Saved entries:
•••

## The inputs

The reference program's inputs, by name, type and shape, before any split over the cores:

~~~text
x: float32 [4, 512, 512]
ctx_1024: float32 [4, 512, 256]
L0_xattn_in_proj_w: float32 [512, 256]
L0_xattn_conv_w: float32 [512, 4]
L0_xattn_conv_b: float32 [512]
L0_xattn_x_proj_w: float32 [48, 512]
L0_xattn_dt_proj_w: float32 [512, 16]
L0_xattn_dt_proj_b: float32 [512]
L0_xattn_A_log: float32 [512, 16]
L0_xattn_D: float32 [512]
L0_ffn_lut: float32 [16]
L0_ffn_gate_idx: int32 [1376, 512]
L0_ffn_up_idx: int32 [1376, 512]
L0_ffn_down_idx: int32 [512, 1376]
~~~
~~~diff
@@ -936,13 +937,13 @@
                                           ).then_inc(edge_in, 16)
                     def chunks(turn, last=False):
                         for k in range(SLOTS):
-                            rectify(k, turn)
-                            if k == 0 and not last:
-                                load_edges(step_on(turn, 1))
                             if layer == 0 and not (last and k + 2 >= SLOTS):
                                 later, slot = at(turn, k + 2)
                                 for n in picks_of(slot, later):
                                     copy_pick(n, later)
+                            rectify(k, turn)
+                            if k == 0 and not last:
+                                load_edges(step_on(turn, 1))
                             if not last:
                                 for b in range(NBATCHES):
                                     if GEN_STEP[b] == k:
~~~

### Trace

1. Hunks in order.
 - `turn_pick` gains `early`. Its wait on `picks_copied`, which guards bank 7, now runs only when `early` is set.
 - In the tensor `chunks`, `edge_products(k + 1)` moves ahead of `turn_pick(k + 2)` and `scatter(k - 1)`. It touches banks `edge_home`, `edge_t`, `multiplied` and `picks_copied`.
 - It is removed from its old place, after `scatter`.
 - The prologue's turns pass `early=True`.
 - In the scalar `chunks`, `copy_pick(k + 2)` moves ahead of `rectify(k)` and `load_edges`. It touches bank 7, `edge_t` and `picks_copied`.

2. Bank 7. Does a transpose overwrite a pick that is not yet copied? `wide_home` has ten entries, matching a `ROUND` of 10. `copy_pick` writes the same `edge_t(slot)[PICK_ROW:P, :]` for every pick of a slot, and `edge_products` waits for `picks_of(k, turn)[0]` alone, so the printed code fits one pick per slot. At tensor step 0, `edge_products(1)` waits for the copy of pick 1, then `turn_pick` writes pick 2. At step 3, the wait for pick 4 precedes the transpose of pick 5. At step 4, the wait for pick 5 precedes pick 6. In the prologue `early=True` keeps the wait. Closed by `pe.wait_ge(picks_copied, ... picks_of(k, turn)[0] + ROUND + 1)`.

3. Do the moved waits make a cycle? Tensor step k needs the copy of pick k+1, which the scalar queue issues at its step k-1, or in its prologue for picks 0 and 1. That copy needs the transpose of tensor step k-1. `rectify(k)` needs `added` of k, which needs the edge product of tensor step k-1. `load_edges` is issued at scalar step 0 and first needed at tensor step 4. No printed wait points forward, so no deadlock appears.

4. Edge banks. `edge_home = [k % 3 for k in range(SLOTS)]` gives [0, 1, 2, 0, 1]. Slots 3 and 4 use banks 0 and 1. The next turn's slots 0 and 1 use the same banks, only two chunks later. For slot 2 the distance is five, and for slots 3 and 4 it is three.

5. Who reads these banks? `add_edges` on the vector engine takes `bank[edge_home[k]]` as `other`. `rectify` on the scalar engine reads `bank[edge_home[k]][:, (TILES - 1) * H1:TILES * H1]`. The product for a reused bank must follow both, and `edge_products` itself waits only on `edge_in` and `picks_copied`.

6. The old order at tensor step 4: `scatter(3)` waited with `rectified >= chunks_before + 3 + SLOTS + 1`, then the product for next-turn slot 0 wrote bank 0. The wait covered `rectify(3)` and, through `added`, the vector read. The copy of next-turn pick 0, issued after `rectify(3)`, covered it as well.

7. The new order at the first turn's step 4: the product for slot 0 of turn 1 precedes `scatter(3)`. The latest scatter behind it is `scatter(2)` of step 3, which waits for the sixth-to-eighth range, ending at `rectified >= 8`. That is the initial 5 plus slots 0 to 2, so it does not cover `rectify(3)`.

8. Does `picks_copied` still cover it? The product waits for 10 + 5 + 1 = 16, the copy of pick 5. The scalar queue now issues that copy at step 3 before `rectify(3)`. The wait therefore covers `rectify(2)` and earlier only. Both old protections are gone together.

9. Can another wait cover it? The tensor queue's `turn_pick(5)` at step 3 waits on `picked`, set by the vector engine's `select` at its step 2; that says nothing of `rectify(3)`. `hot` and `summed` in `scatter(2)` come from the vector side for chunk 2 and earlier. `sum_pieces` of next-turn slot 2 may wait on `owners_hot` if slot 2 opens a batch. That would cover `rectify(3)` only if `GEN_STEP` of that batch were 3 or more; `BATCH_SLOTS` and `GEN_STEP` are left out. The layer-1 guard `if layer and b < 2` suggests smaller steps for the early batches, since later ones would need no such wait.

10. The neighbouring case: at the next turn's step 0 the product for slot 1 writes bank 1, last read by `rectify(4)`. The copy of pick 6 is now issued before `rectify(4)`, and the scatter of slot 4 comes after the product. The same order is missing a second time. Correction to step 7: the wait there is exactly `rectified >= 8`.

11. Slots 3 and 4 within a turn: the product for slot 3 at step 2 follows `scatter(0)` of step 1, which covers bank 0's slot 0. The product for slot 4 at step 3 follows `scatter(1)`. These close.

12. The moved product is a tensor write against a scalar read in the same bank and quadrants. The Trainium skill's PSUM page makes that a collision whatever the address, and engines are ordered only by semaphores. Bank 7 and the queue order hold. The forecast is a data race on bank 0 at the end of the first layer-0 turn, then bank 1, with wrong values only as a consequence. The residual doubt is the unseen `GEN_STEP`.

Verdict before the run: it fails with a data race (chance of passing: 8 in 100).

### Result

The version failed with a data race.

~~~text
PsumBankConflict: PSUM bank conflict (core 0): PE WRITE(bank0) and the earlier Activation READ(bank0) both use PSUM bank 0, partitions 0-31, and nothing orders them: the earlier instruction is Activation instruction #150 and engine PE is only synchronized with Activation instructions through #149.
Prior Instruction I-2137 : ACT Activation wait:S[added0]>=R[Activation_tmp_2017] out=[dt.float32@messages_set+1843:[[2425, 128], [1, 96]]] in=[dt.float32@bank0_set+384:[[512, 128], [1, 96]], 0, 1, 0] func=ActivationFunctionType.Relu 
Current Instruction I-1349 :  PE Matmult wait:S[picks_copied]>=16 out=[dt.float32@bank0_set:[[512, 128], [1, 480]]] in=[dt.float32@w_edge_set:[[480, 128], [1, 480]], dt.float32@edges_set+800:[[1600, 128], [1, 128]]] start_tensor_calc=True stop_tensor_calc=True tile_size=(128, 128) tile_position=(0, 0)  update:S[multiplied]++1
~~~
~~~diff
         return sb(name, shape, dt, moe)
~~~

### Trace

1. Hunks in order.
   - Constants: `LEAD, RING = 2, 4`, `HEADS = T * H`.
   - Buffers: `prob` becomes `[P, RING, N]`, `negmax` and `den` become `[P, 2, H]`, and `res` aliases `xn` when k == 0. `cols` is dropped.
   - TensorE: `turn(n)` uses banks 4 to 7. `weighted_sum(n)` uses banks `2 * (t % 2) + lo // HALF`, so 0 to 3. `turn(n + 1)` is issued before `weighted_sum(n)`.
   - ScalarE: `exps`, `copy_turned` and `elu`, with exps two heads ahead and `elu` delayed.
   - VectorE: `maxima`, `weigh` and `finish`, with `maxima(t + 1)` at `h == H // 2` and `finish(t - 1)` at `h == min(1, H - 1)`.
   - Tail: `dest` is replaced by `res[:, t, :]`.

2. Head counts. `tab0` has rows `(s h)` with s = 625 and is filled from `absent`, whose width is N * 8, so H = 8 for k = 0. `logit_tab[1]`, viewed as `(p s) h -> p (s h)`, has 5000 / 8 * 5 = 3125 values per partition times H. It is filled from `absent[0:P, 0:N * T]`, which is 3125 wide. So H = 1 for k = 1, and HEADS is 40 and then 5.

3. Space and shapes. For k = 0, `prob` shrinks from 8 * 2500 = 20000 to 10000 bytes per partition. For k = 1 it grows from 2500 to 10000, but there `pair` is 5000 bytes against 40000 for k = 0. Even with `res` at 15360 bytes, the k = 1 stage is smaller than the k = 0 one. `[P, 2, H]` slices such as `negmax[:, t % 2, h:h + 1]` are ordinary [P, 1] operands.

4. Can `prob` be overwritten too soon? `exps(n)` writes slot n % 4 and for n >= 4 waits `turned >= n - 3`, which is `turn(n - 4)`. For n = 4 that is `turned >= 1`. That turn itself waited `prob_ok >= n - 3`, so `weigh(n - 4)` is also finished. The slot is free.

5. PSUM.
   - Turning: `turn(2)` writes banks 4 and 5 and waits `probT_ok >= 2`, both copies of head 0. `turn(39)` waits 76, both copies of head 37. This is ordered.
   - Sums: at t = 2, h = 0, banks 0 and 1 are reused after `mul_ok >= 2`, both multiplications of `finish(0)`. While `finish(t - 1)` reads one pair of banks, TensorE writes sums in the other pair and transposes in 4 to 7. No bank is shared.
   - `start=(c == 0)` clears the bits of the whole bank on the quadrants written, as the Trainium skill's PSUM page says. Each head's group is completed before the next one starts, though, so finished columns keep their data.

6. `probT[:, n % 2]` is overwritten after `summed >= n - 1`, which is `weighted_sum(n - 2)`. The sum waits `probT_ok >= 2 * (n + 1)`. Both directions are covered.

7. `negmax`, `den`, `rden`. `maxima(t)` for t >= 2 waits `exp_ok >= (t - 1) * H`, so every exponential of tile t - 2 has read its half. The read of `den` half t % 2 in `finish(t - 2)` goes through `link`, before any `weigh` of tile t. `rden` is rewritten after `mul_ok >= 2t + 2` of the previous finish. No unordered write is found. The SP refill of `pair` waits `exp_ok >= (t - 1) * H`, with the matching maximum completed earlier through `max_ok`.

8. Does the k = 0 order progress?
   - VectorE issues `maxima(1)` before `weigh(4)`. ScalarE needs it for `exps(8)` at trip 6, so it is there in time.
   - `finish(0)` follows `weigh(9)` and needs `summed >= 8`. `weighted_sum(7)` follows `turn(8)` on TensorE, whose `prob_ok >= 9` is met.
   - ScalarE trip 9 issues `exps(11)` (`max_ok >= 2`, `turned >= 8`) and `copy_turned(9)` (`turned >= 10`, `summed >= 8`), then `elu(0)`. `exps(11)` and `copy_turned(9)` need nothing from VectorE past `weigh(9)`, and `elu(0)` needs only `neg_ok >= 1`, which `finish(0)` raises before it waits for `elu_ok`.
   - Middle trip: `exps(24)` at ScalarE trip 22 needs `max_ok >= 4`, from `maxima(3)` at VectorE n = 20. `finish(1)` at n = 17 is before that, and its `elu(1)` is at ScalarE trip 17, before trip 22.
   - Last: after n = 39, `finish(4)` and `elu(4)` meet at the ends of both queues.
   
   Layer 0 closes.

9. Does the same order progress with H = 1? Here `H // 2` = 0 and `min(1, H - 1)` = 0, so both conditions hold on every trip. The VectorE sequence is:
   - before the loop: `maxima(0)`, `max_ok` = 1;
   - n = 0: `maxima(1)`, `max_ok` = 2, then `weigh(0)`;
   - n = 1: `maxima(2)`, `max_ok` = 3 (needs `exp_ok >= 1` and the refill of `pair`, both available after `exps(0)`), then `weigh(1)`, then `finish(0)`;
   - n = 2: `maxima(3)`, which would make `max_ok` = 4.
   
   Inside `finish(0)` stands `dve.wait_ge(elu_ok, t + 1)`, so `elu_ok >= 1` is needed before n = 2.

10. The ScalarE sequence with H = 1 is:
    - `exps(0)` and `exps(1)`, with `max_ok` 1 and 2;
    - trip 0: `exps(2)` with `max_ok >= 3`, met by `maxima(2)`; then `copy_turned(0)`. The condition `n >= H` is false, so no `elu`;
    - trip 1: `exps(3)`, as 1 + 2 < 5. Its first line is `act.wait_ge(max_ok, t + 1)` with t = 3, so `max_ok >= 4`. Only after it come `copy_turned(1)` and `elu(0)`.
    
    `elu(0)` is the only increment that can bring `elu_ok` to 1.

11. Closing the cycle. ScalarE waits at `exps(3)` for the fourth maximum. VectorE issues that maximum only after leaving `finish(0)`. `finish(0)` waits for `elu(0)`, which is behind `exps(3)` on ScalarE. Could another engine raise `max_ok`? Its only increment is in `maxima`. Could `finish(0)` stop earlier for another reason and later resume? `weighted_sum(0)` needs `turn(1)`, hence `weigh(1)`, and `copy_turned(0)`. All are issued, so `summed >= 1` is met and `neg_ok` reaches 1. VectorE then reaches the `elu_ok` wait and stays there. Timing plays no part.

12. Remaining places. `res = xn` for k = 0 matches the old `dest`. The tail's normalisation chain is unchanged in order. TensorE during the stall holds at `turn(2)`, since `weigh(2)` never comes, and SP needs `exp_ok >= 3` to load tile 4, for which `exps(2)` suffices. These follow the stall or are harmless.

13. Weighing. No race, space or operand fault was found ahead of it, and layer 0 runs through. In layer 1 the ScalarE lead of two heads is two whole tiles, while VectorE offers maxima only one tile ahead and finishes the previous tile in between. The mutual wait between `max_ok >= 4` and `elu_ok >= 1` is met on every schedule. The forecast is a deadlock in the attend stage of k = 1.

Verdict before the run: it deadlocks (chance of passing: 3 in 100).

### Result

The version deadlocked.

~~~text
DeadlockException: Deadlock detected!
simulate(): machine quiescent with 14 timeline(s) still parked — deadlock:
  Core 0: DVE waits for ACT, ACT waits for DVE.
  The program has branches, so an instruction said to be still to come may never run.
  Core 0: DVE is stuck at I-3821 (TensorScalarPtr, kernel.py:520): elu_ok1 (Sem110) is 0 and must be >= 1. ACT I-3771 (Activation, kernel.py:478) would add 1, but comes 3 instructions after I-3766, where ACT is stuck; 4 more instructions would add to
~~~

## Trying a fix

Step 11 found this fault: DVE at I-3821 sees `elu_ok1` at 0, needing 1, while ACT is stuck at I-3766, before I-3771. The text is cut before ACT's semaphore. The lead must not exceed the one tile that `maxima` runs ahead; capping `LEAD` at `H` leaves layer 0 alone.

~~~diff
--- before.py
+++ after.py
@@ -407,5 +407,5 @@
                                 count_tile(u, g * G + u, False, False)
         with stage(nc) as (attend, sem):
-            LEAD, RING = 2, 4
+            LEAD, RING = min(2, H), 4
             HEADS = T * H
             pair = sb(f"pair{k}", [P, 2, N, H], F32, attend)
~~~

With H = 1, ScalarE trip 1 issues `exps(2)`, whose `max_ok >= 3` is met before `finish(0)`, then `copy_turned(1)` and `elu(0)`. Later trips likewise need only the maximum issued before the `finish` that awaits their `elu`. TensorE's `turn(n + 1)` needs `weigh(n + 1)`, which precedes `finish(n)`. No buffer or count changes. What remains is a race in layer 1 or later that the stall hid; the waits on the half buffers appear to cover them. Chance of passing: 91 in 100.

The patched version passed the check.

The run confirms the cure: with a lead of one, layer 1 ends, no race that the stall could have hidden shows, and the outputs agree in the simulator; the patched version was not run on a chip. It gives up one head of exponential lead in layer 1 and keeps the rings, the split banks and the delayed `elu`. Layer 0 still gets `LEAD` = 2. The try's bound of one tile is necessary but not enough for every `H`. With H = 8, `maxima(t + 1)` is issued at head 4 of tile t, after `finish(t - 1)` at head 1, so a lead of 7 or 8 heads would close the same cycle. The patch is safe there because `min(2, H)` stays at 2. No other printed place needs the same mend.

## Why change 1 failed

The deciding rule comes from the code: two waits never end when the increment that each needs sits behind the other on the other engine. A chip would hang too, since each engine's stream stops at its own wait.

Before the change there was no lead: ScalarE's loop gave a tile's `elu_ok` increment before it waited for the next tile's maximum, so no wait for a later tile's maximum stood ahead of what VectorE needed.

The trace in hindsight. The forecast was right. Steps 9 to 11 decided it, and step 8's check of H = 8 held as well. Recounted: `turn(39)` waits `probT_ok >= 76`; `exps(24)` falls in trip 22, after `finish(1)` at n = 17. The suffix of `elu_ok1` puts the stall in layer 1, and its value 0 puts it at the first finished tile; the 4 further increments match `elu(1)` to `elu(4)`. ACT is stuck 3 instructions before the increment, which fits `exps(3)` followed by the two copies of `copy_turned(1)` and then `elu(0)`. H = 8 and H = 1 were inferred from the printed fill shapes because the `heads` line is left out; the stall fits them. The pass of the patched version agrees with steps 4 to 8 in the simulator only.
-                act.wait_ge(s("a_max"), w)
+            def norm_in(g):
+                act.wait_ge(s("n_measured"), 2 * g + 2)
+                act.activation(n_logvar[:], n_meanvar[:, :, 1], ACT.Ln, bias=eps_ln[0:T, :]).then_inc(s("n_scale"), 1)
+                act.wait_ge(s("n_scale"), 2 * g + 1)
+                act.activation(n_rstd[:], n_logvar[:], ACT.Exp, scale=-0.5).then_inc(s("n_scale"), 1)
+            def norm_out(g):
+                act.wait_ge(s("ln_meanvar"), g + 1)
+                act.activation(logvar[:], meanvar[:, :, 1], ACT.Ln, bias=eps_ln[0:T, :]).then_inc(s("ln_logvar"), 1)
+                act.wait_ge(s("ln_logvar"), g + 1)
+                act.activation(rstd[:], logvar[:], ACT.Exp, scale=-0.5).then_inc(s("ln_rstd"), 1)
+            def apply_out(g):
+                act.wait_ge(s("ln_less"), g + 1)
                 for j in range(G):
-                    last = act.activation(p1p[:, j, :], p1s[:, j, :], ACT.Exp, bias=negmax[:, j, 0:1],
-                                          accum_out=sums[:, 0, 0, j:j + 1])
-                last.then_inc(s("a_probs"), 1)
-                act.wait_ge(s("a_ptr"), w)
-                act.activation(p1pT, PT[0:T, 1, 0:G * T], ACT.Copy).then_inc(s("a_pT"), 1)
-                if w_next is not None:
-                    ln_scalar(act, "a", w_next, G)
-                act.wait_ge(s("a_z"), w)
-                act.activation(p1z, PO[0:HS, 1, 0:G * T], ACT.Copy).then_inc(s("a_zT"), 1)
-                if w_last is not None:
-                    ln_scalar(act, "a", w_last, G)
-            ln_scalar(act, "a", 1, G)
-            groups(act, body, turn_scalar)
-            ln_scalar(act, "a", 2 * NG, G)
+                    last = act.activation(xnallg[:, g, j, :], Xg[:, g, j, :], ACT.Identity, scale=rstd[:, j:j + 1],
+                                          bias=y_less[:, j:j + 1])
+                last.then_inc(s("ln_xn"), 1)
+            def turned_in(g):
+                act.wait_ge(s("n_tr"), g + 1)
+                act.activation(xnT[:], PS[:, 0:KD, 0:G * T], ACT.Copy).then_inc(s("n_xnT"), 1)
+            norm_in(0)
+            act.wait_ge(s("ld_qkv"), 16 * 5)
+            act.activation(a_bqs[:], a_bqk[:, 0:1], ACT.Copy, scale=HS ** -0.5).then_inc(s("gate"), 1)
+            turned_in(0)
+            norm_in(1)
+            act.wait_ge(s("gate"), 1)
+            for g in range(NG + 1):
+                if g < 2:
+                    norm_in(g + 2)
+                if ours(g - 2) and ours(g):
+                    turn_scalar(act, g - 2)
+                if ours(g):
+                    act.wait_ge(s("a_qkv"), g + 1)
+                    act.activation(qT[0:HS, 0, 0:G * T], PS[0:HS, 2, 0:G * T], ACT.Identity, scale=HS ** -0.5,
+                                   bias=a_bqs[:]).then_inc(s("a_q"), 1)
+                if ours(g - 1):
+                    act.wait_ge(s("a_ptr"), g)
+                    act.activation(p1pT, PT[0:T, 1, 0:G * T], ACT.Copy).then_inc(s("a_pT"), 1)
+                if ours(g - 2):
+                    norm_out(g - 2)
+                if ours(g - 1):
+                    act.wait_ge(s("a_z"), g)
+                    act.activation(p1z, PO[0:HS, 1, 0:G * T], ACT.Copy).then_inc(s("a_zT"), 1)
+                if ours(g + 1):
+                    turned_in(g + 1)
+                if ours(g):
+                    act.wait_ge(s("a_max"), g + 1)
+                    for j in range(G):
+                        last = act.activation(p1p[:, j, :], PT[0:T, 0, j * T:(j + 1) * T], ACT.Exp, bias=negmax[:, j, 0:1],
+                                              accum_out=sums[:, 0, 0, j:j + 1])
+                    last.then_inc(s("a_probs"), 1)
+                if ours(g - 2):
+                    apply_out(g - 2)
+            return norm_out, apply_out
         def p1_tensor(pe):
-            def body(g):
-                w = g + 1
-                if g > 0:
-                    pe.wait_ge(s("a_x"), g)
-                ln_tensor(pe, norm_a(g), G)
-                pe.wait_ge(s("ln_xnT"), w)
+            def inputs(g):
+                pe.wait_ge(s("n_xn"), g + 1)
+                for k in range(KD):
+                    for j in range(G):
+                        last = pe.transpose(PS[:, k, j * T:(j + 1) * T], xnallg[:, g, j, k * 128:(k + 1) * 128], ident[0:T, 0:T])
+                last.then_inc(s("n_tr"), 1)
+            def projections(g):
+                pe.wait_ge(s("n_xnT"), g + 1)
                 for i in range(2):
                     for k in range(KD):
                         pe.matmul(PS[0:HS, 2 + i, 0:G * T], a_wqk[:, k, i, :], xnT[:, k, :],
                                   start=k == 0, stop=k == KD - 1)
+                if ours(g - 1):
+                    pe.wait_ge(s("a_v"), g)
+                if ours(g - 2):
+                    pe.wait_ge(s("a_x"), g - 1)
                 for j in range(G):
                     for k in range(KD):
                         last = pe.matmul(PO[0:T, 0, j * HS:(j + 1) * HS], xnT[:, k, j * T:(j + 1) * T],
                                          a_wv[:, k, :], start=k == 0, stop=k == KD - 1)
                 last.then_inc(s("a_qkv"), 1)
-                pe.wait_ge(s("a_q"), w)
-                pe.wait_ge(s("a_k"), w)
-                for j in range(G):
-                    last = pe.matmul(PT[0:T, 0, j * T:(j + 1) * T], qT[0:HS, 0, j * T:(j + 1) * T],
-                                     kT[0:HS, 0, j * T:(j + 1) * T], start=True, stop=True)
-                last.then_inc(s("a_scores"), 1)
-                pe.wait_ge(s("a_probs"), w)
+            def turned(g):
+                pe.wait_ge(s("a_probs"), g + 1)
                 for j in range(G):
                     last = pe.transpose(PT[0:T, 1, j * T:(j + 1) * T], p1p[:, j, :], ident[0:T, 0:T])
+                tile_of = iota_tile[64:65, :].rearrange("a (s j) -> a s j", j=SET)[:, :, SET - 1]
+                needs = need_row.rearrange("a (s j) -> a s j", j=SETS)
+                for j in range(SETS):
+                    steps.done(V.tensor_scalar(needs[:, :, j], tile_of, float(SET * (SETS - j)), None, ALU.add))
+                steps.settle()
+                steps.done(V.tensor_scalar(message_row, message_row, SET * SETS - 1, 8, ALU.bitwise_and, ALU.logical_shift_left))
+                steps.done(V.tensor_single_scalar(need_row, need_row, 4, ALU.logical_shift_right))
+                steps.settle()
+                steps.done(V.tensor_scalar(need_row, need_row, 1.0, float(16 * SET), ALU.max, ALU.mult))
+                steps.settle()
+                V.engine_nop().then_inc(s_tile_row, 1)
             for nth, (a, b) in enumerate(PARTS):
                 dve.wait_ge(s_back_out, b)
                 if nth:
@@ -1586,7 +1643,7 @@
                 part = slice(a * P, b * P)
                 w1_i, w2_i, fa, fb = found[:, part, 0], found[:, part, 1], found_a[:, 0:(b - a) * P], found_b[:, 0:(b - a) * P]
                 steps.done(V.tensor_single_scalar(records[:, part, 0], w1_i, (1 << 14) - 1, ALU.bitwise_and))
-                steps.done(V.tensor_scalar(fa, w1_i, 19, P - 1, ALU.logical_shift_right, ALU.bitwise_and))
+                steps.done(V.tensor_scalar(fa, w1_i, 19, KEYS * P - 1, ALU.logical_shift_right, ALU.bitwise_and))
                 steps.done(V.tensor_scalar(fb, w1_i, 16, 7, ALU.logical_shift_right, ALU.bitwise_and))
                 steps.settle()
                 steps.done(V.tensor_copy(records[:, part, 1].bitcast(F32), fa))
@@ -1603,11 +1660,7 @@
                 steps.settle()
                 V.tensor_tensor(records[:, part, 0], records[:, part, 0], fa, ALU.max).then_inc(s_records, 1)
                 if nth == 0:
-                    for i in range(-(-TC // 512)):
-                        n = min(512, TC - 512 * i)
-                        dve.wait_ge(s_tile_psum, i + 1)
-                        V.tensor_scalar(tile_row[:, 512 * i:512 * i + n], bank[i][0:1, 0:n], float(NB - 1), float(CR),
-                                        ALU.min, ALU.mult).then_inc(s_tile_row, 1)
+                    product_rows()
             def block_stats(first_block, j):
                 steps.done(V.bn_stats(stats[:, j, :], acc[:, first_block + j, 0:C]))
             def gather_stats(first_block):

•••

__What the task requires__. Considering only the data above, return the lines in which "completed" occurs.

__Result of this exercise__.
   - `start=(c == 0)` clears the bits of the whole bank on the quadrants written, as the Trainium skill's PSUM page says. Each head's group is completed before the next one starts, though, so finished columns keep their data.
7. `negmax`, `den`, `rden`. `maxima(t)` for t >= 2 waits `exp_ok >= (t - 1) * H`, so every exponential of tile t - 2 has read its half. The read of `den` half t % 2 in `finish(t - 2)` goes through `link`, before any `weigh` of tile t. `rden` is rewritten after `mul_ok >= 2t + 2` of the previous finish. No unordered write is found. The SP refill of `pair` waits `exp_ok >= (t - 1) * H`, with the matching maximum completed earlier through `max_ok`.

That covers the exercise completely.